__Work instructions__
In the entries below, find the string "does" and return each line holding it.

───── Exercise material ─────

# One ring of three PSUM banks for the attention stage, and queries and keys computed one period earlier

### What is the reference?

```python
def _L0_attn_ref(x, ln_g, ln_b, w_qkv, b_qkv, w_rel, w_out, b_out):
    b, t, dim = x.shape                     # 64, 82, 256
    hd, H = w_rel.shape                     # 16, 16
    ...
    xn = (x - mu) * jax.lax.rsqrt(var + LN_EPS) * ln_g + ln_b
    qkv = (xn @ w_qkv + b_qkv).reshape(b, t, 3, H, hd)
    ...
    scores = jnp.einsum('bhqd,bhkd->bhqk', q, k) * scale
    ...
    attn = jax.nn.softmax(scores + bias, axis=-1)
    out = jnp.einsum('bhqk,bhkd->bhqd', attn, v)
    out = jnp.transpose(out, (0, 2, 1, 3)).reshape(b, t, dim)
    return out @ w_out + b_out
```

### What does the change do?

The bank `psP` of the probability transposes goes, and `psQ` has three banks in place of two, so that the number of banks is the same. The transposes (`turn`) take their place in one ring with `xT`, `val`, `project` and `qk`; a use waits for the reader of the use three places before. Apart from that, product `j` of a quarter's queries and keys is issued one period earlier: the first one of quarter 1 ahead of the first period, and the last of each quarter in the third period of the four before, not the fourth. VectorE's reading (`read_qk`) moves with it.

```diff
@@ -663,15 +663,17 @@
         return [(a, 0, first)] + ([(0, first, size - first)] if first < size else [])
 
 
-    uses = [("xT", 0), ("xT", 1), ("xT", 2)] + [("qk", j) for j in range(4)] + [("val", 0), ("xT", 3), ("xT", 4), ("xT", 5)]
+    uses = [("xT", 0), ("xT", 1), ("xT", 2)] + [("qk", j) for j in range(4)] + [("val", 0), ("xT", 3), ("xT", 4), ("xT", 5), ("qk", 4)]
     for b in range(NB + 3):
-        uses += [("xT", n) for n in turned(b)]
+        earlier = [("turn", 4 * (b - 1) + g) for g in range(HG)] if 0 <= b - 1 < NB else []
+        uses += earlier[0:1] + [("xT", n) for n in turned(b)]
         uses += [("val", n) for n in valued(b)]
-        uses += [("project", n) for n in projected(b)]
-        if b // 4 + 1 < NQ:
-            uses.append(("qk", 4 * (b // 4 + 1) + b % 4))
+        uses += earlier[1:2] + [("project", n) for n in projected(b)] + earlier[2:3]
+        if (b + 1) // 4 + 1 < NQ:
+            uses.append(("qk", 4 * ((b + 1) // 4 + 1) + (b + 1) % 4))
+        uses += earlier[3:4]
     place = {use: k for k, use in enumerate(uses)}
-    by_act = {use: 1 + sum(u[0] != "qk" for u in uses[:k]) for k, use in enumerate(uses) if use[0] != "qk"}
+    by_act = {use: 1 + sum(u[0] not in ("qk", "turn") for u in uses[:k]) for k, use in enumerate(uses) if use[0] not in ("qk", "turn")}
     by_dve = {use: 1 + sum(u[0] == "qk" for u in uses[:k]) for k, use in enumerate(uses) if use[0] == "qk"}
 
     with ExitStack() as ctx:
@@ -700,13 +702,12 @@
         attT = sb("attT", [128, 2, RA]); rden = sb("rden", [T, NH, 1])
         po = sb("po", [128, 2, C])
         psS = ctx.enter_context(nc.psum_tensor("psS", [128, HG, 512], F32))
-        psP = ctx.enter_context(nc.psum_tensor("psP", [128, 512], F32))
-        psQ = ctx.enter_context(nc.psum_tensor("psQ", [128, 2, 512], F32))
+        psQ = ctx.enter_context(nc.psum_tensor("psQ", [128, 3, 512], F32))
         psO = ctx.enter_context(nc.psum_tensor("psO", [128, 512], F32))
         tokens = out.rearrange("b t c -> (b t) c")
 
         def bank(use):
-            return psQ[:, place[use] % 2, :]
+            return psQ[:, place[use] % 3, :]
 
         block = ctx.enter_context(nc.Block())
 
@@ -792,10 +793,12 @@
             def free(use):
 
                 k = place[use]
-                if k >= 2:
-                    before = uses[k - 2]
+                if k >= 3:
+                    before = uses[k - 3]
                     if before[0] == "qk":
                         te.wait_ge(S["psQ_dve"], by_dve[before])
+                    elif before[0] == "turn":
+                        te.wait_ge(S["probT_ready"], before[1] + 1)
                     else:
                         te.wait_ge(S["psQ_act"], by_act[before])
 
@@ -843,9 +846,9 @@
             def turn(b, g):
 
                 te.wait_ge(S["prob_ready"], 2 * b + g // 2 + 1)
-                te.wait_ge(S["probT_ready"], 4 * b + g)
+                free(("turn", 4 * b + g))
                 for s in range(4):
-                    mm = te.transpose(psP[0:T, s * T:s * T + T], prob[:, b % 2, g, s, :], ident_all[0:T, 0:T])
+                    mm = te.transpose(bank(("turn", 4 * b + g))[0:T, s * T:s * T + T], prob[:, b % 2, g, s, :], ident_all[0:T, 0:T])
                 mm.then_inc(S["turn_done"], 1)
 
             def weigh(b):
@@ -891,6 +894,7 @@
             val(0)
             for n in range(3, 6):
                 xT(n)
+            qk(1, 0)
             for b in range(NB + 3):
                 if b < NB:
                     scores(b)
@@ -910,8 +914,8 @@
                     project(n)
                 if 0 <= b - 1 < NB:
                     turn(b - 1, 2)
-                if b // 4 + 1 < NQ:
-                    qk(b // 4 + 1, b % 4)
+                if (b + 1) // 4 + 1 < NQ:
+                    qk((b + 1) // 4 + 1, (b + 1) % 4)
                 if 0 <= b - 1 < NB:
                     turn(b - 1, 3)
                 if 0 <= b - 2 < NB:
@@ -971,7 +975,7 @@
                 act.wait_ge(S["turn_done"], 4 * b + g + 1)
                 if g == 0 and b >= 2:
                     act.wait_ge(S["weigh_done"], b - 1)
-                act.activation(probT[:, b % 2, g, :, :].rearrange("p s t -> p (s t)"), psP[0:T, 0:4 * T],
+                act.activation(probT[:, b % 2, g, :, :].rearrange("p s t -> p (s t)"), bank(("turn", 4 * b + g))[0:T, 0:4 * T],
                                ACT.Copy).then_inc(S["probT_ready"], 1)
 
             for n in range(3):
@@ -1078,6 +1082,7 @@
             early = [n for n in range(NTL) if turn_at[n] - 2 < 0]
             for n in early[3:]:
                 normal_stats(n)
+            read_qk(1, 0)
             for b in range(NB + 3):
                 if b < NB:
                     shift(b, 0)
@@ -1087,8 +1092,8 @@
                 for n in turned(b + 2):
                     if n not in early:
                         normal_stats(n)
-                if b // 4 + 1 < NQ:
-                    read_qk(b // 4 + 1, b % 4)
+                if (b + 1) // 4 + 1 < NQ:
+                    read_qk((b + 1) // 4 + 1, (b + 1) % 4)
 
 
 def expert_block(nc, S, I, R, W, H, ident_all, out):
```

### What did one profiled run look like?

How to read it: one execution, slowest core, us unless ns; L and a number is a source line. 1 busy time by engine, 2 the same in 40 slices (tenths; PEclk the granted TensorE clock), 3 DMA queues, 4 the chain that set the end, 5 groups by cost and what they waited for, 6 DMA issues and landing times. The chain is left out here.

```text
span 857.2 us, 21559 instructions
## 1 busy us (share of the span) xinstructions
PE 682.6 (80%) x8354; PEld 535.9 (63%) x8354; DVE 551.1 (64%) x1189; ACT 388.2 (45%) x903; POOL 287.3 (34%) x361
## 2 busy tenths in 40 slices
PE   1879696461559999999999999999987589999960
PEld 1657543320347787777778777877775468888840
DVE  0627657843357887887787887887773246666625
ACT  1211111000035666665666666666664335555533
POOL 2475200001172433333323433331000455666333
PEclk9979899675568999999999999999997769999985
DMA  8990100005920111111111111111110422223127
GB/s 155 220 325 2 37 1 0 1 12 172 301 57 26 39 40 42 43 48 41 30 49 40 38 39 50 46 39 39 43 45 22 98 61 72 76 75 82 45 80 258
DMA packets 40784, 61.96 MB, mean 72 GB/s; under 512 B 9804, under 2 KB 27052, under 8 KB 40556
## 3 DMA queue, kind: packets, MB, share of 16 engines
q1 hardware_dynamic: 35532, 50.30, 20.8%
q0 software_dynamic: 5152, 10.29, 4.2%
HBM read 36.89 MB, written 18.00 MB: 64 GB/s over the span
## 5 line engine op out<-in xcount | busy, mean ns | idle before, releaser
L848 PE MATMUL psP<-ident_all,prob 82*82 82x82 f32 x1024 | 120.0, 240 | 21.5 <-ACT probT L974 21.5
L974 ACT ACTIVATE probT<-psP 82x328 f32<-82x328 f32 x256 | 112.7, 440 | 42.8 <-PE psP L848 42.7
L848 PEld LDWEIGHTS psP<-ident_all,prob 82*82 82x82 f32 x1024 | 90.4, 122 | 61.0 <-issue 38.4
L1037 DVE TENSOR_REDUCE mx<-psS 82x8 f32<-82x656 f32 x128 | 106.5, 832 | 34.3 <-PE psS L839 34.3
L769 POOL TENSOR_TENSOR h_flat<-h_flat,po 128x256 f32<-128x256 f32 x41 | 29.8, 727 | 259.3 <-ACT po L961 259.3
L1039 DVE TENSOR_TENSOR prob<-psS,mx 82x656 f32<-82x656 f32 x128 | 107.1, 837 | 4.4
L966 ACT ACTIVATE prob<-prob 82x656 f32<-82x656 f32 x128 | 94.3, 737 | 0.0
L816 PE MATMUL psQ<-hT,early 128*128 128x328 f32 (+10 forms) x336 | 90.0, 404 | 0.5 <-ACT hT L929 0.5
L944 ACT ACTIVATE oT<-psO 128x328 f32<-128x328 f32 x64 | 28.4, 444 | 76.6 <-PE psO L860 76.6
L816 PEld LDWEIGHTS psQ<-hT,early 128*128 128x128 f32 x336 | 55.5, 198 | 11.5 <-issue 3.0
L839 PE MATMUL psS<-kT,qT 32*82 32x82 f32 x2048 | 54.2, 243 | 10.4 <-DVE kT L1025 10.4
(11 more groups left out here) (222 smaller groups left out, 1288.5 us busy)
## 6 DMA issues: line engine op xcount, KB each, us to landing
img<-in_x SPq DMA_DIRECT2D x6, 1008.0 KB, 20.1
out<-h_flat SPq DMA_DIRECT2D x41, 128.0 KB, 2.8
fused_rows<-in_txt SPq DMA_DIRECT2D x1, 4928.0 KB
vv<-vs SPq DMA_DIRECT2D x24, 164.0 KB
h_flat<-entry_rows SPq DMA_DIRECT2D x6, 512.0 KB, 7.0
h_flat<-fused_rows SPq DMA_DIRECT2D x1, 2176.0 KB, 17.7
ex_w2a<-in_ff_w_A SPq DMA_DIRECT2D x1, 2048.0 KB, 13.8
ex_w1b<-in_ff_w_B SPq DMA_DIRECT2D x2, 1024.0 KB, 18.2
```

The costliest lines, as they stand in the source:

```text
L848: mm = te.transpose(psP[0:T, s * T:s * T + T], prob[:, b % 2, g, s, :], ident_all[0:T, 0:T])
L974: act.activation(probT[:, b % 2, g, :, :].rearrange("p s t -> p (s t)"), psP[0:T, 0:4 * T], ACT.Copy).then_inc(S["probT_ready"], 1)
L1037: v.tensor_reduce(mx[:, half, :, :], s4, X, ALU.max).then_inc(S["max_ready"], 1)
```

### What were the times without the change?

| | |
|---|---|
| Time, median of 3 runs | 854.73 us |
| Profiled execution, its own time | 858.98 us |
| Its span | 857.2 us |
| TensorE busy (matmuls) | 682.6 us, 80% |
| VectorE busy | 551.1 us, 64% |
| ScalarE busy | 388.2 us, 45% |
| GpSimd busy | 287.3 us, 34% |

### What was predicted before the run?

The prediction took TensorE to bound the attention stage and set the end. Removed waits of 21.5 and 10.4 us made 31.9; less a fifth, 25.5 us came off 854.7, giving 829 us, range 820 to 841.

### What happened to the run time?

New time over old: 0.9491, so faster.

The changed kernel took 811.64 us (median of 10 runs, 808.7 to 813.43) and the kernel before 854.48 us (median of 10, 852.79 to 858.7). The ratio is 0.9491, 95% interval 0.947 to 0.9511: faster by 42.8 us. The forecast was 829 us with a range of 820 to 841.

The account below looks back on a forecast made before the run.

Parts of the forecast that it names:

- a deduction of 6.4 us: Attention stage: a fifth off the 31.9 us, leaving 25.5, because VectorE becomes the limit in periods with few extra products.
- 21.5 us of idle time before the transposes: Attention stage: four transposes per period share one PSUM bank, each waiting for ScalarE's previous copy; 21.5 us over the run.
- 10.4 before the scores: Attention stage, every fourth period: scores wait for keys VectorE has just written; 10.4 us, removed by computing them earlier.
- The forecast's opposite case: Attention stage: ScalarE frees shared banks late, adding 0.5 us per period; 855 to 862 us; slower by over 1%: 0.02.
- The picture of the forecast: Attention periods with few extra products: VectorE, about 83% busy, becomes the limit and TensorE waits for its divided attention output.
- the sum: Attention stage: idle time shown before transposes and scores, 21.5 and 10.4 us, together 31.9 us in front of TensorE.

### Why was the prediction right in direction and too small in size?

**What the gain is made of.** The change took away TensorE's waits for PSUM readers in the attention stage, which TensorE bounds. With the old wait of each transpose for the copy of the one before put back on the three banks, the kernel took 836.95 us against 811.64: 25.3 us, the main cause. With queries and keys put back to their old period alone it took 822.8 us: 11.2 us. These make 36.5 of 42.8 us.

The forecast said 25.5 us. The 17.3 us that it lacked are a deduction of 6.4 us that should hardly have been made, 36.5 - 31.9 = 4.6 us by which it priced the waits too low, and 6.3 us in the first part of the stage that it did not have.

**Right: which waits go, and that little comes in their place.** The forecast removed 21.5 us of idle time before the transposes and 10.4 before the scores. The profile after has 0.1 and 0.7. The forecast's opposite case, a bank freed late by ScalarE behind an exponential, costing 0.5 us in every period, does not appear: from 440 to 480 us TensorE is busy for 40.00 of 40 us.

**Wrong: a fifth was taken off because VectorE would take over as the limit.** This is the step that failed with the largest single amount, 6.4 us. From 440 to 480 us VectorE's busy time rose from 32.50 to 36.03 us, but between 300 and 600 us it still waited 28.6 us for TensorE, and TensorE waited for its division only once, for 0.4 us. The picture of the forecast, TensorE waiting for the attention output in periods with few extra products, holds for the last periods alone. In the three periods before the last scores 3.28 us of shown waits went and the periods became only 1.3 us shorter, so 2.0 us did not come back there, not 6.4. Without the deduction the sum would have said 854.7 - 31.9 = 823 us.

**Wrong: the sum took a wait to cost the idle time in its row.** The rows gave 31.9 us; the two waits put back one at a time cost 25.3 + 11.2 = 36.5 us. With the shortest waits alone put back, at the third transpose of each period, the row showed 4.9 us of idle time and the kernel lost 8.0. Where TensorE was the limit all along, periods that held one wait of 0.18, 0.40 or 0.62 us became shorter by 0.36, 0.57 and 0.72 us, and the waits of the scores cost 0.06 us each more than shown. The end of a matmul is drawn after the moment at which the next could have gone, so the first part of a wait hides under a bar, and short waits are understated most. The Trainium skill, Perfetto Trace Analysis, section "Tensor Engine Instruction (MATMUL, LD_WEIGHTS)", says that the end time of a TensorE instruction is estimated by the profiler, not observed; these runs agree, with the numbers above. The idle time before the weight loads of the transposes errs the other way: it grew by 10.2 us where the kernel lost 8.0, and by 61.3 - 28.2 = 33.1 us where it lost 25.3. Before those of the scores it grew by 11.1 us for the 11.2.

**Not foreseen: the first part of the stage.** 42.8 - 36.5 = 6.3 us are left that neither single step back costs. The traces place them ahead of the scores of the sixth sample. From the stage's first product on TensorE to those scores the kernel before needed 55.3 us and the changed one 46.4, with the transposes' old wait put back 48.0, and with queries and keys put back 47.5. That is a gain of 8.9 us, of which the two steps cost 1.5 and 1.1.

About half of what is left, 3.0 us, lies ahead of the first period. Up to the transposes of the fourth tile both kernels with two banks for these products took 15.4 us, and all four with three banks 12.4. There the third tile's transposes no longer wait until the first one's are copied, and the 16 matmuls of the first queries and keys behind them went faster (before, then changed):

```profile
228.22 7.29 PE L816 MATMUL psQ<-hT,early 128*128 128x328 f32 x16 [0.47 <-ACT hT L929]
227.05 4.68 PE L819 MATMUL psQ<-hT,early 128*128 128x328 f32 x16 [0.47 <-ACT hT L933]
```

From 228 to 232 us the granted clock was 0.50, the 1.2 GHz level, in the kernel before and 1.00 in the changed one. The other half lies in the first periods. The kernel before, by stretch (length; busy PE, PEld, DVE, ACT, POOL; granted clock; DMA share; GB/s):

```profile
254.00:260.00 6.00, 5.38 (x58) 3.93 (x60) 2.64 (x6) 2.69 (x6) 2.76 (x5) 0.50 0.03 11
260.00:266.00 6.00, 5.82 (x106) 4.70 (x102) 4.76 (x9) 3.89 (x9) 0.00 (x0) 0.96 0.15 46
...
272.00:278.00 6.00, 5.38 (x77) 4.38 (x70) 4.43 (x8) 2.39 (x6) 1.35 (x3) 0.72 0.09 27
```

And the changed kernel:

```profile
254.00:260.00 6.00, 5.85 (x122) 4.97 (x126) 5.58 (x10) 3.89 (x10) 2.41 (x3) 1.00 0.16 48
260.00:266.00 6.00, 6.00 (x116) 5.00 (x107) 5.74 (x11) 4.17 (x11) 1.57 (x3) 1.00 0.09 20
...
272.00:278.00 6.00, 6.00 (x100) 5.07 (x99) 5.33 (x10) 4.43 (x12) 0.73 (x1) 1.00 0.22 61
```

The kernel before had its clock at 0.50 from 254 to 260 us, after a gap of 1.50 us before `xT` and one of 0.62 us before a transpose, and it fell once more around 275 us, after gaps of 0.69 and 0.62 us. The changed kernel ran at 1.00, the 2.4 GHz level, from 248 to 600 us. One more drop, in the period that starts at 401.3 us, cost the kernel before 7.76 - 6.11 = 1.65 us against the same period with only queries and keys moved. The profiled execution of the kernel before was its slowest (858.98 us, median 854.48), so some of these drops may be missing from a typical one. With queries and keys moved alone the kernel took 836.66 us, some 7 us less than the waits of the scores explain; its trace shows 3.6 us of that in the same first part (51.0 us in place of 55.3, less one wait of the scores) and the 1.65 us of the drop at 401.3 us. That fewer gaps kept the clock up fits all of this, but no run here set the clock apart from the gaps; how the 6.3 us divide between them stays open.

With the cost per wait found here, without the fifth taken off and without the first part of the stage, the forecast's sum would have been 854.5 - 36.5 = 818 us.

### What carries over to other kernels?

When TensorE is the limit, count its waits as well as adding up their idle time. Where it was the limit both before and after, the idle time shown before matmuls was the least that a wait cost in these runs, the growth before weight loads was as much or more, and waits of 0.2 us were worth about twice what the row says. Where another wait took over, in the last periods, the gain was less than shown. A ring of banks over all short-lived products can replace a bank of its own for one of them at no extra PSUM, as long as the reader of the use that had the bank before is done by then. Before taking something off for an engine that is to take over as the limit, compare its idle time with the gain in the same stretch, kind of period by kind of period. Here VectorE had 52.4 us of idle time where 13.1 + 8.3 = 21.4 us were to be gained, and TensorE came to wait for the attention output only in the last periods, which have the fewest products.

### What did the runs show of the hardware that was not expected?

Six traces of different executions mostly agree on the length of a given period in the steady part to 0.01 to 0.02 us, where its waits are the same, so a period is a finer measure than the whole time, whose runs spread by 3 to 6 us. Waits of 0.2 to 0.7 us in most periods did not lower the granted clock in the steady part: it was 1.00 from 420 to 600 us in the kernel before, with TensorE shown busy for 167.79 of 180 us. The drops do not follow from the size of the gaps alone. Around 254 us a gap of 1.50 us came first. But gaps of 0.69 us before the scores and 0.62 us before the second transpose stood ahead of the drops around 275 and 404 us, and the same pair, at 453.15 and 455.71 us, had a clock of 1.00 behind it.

─────

__Response__
### What does the change do?
**Right: which waits go, and that little comes in their place.** The forecast removed 21.5 us of idle time before the transposes and 10.4 before the scores. The profile after has 0.1 and 0.7. The forecast's opposite case, a bank freed late by ScalarE behind an exponential, costing 0.5 us in every period, does not appear: from 440 to 480 us TensorE is busy for 40.00 of 40 us.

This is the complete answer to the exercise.